May 12, 2016 by Kenneth Fisher

I’ve been working on tuning a query for the last week and I’ve had to make several changes to the query’s logic. I’m always a little nervous when making those types of changes so I try to do some careful testing before I even suggest the changes to the developers. Who presumably at that point will put the changes into the test environment and run their own tests.

One of the tests I like to run is to generate a fair amount of output (10-50k rows) from both the original and the new queries (if possible), store them into temporary (not temp) tables, and then compare the two tables.

There are lots of ways to do compare the contents and structure of two tables but all have pros and cons.

Purchased tools (Sql Delta, Redgate, Idera etc)

  • Benefits
    • Nice GUI.
    • Heavily tested so you know the result is correct.
  • Flaws
    • Costs money.
    • Some companies don’t like you to install extra software on your machine.
    • Typically these tools only compare two databases. You’d have to dump each table into a different database. Not that this is a big deal and there certainly may be ways to get the tools to compare two tables in the same database, I just don’t know it.

 
Roll your own
Ie write one T-SQL query to compare the structure of the two tables (this one will always be the same) and another to compare the data (new each time).

  • Benefits
    • Free.
    • You get practice in writing T-SQL (yes, I’m stretching there.)
  • Flaws
    • Can take quite a bit of time to write. (Don’t forget to check for NULLs separately.)
    • Mistakes happen.
    • Performance may not be spectacular.

 
TABLEDIFF.exe
This one is new to me and is actually meant for use with replication. But it will work for our purposes.

  • Benefits
    • Free.
    • Well tested.
  • Flaws
    • Command line.
    • Lots of parameters and options that need to be filled out and reviewed.
  •  
    Like I said. TABLEDIFF is new to me so I do want to point out a few options I think are important.
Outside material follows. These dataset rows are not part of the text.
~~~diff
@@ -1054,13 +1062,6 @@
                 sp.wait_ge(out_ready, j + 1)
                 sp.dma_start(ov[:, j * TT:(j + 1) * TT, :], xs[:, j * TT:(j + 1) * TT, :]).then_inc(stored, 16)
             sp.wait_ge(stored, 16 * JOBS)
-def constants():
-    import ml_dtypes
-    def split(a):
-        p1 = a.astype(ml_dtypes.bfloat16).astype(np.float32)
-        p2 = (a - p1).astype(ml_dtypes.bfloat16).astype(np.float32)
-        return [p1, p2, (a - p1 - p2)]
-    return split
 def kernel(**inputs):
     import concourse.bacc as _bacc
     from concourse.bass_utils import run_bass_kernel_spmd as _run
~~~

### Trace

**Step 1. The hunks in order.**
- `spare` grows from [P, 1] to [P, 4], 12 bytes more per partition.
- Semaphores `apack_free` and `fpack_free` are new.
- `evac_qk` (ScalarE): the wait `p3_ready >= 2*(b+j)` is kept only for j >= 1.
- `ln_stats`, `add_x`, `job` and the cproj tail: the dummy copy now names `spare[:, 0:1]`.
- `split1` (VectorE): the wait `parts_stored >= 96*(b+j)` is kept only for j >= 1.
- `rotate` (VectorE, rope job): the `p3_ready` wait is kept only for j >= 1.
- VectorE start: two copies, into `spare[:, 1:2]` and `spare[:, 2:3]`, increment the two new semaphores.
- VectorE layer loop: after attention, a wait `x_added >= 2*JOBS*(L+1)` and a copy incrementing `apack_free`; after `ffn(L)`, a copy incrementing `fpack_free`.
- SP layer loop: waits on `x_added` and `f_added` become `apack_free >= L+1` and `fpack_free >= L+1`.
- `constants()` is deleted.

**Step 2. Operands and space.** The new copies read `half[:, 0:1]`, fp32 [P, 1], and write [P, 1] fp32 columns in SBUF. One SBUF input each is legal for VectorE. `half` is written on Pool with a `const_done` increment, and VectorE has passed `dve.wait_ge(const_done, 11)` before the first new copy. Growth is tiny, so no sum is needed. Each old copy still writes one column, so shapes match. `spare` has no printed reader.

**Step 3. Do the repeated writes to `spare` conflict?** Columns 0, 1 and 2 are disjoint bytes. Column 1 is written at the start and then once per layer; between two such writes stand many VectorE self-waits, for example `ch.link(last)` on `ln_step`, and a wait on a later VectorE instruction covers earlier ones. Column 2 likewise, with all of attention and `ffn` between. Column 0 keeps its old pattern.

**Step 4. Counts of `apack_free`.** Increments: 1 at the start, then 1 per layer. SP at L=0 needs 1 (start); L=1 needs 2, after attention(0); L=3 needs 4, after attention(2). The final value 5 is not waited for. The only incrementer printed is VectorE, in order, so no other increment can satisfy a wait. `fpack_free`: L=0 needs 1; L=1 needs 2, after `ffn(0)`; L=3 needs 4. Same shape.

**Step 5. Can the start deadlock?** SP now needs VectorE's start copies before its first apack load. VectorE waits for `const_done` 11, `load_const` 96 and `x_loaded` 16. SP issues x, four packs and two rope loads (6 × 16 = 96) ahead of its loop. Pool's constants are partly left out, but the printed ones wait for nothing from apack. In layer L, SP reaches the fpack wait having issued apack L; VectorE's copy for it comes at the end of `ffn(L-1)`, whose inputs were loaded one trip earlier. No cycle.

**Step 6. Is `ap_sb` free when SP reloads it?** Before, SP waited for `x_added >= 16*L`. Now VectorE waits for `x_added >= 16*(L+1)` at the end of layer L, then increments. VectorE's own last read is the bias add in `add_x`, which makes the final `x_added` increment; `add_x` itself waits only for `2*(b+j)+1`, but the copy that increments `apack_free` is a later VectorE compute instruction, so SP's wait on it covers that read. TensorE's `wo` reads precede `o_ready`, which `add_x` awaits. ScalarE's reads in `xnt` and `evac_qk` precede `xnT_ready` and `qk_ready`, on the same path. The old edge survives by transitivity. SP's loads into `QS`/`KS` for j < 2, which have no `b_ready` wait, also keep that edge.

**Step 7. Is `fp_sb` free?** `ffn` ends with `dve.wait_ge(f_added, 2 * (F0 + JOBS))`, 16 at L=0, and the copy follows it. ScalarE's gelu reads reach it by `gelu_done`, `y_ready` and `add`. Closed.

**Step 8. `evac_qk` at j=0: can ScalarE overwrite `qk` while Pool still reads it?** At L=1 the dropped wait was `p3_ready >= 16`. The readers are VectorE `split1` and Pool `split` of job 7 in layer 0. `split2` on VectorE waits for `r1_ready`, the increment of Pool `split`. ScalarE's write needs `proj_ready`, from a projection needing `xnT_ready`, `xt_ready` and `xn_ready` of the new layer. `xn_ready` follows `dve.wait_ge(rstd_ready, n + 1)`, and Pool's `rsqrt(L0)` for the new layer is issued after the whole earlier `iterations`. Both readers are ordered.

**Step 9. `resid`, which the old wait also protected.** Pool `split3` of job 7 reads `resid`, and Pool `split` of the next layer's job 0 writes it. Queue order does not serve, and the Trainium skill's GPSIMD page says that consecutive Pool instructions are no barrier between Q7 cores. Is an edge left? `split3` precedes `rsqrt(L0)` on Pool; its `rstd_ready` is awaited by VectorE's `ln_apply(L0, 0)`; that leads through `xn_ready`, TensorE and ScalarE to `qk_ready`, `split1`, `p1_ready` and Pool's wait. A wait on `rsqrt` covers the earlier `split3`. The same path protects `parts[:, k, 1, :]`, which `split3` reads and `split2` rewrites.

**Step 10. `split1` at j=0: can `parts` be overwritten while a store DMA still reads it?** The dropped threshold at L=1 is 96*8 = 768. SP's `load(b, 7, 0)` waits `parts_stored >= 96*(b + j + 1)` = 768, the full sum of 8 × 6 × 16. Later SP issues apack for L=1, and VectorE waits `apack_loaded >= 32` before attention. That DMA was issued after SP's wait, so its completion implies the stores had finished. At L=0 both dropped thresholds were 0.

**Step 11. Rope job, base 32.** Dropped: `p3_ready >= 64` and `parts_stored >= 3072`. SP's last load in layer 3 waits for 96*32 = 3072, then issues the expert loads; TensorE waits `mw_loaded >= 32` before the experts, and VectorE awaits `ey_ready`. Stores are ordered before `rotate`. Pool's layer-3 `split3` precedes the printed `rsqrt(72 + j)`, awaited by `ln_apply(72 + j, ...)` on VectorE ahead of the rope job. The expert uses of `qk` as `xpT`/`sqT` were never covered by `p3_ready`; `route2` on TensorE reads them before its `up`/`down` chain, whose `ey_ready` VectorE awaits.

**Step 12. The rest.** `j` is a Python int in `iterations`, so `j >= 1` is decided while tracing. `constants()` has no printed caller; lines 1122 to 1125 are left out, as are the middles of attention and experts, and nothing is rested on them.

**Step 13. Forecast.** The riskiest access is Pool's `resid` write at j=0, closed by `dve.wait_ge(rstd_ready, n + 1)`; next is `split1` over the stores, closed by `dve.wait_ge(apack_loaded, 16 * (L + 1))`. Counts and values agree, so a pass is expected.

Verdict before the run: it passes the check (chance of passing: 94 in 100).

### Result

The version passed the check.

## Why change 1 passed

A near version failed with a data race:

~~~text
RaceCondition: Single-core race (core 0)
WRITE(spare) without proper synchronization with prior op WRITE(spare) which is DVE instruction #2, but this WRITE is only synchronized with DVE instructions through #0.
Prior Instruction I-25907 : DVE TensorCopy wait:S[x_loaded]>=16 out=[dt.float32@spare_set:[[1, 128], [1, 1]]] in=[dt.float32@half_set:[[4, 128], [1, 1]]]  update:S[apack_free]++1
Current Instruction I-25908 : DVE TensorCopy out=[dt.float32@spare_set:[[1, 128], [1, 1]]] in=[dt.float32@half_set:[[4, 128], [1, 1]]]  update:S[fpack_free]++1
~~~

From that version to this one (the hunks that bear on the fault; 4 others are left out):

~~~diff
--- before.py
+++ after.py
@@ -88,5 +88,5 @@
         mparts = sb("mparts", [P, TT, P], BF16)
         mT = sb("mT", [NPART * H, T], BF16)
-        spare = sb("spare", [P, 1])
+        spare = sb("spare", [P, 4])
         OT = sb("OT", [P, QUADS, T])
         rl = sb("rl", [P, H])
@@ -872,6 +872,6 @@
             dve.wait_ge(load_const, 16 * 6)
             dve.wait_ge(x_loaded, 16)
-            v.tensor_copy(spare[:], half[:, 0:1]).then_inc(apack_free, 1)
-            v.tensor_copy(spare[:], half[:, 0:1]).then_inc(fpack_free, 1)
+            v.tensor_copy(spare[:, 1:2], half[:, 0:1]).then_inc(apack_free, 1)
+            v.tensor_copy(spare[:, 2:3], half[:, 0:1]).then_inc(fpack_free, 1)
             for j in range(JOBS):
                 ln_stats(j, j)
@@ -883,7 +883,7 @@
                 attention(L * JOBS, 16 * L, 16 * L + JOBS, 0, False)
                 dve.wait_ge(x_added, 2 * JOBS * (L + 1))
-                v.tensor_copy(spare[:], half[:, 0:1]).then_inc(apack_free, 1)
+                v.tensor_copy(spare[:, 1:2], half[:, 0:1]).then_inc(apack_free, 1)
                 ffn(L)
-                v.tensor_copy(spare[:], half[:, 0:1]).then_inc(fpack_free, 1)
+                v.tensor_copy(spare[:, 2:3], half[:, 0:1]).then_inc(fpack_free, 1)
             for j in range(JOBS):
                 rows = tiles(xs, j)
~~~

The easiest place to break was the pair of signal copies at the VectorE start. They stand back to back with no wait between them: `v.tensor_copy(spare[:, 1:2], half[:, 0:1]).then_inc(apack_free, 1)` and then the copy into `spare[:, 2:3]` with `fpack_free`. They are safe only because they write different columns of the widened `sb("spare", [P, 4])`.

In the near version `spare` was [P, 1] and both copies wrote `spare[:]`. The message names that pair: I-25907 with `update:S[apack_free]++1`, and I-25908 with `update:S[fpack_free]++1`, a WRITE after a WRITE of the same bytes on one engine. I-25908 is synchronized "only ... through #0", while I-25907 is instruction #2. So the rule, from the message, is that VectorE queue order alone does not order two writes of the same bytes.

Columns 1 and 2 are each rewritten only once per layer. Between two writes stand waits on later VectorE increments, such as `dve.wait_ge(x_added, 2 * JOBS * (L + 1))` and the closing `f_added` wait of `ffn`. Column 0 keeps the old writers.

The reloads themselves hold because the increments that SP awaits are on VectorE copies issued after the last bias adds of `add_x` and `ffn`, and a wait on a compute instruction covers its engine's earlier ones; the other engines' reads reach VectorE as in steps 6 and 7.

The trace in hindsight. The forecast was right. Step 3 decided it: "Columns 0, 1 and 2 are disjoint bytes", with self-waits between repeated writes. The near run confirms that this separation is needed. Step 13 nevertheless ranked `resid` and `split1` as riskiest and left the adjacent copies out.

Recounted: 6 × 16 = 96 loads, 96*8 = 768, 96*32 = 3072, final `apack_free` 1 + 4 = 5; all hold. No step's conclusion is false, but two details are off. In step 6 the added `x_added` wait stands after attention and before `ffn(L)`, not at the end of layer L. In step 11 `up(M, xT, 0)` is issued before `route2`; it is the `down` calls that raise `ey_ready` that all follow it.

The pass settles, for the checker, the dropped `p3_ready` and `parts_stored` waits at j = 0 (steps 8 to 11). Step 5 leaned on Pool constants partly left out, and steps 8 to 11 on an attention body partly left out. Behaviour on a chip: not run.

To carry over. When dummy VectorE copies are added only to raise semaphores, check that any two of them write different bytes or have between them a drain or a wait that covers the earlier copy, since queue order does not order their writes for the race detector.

  • -STRICT : By default there is some leeway on data types. For my purposes I don’t want to allow that.
  • -b : Number of bytes to check on large data types. For our purposes here you may not need to check to make sure 1000’s of characters of data is all the same. You may be able to save some time with this one.
  • -f : Script out changes to make the files match. There is an optional [filename] parameter to dump the script to a file. This is really helpful for trying to track down why your new script does do the same thing as the old one.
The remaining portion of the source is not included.